(Saved entries)
┏━━

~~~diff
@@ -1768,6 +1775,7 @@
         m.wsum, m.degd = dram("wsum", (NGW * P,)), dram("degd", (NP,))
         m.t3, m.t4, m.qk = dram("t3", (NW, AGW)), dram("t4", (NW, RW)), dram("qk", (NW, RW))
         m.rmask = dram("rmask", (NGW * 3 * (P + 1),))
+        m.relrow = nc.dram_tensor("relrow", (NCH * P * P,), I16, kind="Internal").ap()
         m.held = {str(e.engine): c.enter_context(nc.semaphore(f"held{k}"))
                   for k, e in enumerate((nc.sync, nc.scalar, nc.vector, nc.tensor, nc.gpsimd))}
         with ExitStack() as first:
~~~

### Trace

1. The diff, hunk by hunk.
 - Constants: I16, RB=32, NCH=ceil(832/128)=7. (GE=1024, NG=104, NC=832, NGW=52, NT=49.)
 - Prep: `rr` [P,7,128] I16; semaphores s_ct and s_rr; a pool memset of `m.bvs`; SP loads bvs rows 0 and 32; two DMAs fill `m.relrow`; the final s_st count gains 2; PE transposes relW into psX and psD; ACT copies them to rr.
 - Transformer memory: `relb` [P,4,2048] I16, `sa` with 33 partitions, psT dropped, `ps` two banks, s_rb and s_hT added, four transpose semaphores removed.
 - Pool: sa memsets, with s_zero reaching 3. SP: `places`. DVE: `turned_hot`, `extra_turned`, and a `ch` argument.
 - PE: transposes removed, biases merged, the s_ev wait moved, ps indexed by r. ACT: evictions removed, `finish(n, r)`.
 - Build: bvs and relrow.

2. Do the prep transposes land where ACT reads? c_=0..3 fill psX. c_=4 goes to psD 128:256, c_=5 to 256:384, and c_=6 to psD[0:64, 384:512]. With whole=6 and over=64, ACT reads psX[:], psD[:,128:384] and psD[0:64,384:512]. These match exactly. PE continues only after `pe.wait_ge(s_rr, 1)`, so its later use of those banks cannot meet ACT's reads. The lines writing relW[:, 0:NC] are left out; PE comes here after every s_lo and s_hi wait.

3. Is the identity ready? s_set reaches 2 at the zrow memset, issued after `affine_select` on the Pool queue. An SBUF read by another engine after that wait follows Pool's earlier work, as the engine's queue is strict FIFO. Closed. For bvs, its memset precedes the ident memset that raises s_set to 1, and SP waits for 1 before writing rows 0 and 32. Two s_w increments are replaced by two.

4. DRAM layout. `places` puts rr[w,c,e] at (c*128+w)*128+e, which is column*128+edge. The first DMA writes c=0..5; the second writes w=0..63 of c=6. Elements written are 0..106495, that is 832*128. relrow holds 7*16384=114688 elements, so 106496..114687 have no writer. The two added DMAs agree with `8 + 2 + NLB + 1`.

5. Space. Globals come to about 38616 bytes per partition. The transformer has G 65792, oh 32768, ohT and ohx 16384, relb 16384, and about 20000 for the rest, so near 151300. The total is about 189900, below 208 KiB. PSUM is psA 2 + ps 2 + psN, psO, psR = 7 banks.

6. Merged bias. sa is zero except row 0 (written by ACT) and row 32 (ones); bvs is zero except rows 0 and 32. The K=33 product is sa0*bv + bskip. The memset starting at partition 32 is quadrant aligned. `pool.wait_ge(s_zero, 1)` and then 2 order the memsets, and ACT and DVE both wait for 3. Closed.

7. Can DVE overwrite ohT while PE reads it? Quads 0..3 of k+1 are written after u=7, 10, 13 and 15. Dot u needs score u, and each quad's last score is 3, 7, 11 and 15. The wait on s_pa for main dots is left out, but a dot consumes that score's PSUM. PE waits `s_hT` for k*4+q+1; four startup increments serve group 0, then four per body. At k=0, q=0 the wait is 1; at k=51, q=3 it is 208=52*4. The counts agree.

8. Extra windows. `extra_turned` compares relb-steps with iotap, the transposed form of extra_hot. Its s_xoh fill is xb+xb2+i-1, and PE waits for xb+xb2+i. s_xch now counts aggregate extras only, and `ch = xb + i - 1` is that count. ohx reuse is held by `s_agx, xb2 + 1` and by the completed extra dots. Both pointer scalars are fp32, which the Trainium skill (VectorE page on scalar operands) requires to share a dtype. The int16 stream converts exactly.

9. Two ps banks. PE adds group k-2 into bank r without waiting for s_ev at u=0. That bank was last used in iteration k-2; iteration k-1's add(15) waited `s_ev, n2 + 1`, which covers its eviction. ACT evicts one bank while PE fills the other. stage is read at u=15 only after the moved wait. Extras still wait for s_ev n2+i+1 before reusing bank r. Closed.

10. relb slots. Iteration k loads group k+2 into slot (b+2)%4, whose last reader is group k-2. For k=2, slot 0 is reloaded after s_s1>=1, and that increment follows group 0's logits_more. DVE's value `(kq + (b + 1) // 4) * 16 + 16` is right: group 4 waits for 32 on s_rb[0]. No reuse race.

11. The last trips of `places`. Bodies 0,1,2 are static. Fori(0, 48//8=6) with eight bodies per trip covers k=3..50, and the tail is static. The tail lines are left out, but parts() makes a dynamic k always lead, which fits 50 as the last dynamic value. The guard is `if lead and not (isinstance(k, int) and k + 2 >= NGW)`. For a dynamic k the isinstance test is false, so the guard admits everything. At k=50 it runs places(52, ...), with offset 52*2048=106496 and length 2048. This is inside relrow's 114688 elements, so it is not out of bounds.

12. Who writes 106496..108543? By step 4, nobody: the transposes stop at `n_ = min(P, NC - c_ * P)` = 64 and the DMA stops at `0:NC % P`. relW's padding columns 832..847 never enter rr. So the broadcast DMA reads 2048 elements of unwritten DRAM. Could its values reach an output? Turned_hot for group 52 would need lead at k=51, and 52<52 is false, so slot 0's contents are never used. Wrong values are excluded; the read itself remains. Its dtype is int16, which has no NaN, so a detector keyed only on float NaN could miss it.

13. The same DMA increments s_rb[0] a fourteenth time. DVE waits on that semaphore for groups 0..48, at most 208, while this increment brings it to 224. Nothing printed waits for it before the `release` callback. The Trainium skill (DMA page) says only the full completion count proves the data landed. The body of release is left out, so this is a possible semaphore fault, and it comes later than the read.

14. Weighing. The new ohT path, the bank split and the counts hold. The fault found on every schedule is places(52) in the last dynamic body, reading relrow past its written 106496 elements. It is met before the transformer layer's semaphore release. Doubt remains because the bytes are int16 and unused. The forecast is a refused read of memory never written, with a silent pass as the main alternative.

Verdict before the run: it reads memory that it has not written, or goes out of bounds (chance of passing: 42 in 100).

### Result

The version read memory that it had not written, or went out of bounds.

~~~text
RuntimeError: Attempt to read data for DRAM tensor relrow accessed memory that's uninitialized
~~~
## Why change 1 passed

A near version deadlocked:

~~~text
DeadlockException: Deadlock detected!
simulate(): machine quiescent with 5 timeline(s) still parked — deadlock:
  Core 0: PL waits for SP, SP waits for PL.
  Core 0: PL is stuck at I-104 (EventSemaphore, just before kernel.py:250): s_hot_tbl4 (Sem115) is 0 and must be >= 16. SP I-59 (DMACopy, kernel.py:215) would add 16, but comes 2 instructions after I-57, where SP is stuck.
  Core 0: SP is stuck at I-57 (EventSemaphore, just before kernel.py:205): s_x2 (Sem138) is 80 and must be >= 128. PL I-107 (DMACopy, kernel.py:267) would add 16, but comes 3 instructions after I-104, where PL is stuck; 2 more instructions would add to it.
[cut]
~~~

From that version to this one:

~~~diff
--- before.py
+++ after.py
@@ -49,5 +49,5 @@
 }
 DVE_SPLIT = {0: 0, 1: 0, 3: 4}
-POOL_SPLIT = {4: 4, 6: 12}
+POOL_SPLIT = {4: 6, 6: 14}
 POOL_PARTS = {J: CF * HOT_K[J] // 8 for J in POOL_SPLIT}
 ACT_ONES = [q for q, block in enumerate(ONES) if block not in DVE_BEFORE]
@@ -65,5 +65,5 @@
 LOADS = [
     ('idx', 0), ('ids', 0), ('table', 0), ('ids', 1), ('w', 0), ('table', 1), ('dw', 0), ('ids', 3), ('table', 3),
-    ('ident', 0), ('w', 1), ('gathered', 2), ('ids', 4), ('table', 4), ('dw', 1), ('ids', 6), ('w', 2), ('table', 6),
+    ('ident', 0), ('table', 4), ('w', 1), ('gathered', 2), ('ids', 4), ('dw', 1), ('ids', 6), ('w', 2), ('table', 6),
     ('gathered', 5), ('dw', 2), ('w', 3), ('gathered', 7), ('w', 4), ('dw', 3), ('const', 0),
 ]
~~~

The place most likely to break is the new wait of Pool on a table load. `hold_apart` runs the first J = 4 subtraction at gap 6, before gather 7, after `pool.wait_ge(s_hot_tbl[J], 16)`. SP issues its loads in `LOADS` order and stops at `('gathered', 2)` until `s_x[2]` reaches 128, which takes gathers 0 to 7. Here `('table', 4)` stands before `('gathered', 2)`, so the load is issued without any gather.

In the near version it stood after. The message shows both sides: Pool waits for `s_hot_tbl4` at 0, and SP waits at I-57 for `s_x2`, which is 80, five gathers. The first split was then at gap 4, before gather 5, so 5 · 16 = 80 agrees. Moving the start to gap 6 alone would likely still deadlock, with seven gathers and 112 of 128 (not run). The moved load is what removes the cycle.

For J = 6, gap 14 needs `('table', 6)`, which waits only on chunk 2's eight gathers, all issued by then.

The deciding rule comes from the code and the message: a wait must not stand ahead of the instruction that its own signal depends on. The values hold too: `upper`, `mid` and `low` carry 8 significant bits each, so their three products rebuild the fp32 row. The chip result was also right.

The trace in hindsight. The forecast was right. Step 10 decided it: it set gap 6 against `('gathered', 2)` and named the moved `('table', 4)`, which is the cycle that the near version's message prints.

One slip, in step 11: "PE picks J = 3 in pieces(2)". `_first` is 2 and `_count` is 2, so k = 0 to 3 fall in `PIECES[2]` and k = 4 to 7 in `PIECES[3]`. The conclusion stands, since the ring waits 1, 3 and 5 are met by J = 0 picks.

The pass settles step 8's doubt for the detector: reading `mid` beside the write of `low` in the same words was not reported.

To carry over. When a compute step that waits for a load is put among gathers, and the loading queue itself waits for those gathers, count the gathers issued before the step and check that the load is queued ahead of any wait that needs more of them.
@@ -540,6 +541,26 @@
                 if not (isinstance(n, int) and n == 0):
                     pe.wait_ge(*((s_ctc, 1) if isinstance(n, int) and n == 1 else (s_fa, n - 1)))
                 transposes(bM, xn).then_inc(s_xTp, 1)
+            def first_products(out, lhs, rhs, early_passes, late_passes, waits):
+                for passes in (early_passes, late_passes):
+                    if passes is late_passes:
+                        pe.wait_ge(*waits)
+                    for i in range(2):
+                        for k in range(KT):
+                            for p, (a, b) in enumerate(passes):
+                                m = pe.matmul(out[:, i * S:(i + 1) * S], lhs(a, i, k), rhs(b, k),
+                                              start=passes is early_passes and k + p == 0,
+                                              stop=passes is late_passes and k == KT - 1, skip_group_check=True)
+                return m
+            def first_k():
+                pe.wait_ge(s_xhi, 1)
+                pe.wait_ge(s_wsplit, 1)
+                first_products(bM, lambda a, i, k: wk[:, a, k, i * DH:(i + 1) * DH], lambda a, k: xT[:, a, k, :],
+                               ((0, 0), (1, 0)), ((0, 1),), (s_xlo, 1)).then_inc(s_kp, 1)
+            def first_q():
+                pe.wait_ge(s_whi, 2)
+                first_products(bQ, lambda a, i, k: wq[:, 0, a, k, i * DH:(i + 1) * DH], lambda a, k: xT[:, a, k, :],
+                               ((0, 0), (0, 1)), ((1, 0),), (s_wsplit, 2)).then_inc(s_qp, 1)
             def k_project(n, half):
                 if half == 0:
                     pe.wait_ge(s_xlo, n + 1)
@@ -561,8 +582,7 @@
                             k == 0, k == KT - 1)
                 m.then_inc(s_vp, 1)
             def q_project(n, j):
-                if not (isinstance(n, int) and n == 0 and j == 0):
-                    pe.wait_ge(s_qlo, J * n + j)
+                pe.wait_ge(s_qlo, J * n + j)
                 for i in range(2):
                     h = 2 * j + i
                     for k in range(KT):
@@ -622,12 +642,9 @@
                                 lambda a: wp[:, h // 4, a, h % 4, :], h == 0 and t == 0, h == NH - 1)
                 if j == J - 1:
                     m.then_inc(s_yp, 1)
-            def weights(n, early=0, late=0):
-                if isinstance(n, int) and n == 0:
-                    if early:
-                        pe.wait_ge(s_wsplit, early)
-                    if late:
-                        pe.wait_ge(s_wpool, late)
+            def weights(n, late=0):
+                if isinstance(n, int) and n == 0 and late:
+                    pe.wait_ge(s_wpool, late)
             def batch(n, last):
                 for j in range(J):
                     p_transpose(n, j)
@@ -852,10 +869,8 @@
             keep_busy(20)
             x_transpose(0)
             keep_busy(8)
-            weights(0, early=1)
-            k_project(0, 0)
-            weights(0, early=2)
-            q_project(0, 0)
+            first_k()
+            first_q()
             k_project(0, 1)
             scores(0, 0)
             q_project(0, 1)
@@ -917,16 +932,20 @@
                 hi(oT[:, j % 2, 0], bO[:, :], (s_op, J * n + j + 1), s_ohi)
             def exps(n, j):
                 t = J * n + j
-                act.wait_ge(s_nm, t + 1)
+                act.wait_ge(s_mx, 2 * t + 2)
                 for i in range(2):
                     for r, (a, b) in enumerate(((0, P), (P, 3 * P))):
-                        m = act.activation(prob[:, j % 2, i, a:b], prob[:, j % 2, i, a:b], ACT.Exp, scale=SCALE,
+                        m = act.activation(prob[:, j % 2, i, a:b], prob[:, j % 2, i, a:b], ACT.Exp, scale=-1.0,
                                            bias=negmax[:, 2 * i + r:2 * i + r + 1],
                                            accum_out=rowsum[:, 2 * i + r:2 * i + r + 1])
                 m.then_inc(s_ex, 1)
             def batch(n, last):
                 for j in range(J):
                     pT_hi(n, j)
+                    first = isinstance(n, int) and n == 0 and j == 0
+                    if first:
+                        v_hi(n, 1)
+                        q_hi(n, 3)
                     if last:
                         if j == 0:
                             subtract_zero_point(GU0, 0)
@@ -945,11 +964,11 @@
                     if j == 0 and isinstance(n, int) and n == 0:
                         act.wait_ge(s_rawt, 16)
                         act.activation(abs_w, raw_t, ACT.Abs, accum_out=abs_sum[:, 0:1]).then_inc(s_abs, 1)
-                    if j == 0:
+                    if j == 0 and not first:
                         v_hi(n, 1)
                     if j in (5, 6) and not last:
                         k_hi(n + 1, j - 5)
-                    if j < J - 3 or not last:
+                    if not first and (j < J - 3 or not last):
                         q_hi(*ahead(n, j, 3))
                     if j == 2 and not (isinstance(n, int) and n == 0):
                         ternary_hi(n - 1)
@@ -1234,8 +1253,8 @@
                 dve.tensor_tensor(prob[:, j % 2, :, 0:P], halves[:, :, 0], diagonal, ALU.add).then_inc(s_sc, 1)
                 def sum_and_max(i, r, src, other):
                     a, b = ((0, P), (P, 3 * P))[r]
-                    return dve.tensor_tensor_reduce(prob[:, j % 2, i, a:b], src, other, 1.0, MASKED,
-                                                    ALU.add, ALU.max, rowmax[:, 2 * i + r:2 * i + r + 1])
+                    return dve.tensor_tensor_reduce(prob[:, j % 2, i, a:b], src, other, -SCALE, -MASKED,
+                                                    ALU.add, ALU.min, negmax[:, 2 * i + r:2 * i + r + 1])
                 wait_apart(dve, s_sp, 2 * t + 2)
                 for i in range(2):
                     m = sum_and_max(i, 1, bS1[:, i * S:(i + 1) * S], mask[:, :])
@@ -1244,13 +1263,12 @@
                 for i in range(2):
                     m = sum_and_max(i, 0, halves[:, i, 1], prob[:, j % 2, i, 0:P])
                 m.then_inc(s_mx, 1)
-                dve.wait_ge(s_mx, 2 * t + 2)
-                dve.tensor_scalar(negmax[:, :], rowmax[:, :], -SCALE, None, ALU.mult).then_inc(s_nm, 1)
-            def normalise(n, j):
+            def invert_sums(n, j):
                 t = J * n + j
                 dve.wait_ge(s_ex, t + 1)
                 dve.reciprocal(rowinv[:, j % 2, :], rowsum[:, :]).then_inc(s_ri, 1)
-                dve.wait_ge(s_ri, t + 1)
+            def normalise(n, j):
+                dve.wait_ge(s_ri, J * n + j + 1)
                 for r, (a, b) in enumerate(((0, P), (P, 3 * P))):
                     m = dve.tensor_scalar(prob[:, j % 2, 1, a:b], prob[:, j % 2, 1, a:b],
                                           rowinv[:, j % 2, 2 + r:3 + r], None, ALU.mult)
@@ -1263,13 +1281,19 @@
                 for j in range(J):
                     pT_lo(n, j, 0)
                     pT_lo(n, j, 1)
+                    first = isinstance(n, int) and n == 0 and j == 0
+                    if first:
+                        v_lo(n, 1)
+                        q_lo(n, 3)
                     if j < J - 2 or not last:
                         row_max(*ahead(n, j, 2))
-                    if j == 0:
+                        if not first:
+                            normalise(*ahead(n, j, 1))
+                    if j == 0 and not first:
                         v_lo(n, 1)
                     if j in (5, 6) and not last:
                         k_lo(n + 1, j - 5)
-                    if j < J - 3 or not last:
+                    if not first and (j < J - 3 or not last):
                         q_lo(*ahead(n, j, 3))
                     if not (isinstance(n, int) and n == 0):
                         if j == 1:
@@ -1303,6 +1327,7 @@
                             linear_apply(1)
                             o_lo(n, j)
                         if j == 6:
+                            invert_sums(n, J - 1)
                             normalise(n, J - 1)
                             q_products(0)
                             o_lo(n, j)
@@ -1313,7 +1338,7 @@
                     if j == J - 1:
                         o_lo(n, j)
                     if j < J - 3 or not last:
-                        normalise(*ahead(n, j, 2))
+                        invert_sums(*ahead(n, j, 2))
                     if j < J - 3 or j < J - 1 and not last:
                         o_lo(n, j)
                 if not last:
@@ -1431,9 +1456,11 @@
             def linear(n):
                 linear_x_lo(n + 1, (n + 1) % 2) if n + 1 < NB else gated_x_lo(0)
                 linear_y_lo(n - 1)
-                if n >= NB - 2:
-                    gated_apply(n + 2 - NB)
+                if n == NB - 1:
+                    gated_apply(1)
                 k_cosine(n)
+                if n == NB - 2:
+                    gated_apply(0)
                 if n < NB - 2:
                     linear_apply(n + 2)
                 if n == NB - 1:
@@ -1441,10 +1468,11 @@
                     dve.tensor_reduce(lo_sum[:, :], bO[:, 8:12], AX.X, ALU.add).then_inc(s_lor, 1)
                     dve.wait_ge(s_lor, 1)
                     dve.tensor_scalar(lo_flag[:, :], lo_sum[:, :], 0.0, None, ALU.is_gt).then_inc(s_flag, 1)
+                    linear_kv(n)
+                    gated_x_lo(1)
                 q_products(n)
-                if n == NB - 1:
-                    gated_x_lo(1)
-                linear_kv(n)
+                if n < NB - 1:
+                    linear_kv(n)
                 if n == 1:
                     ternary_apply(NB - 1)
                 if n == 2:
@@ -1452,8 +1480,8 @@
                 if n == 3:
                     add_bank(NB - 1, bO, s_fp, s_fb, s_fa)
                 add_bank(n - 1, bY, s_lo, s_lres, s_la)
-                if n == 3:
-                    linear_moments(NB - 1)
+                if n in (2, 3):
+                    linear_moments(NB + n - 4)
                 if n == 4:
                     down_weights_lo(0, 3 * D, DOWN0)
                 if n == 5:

┗━━

* **What to produce**
Above are the records; from them, give again exactly the lines from the one containing "- PE: transposes" through the one containing "- Build: bvs and relrow.", both included.

* **Written answer**
 - PE: transposes removed, biases merged, the s_ev wait moved, ps indexed by r. ACT: evictions removed, `finish(n, r)`.
 - Build: bvs and relrow.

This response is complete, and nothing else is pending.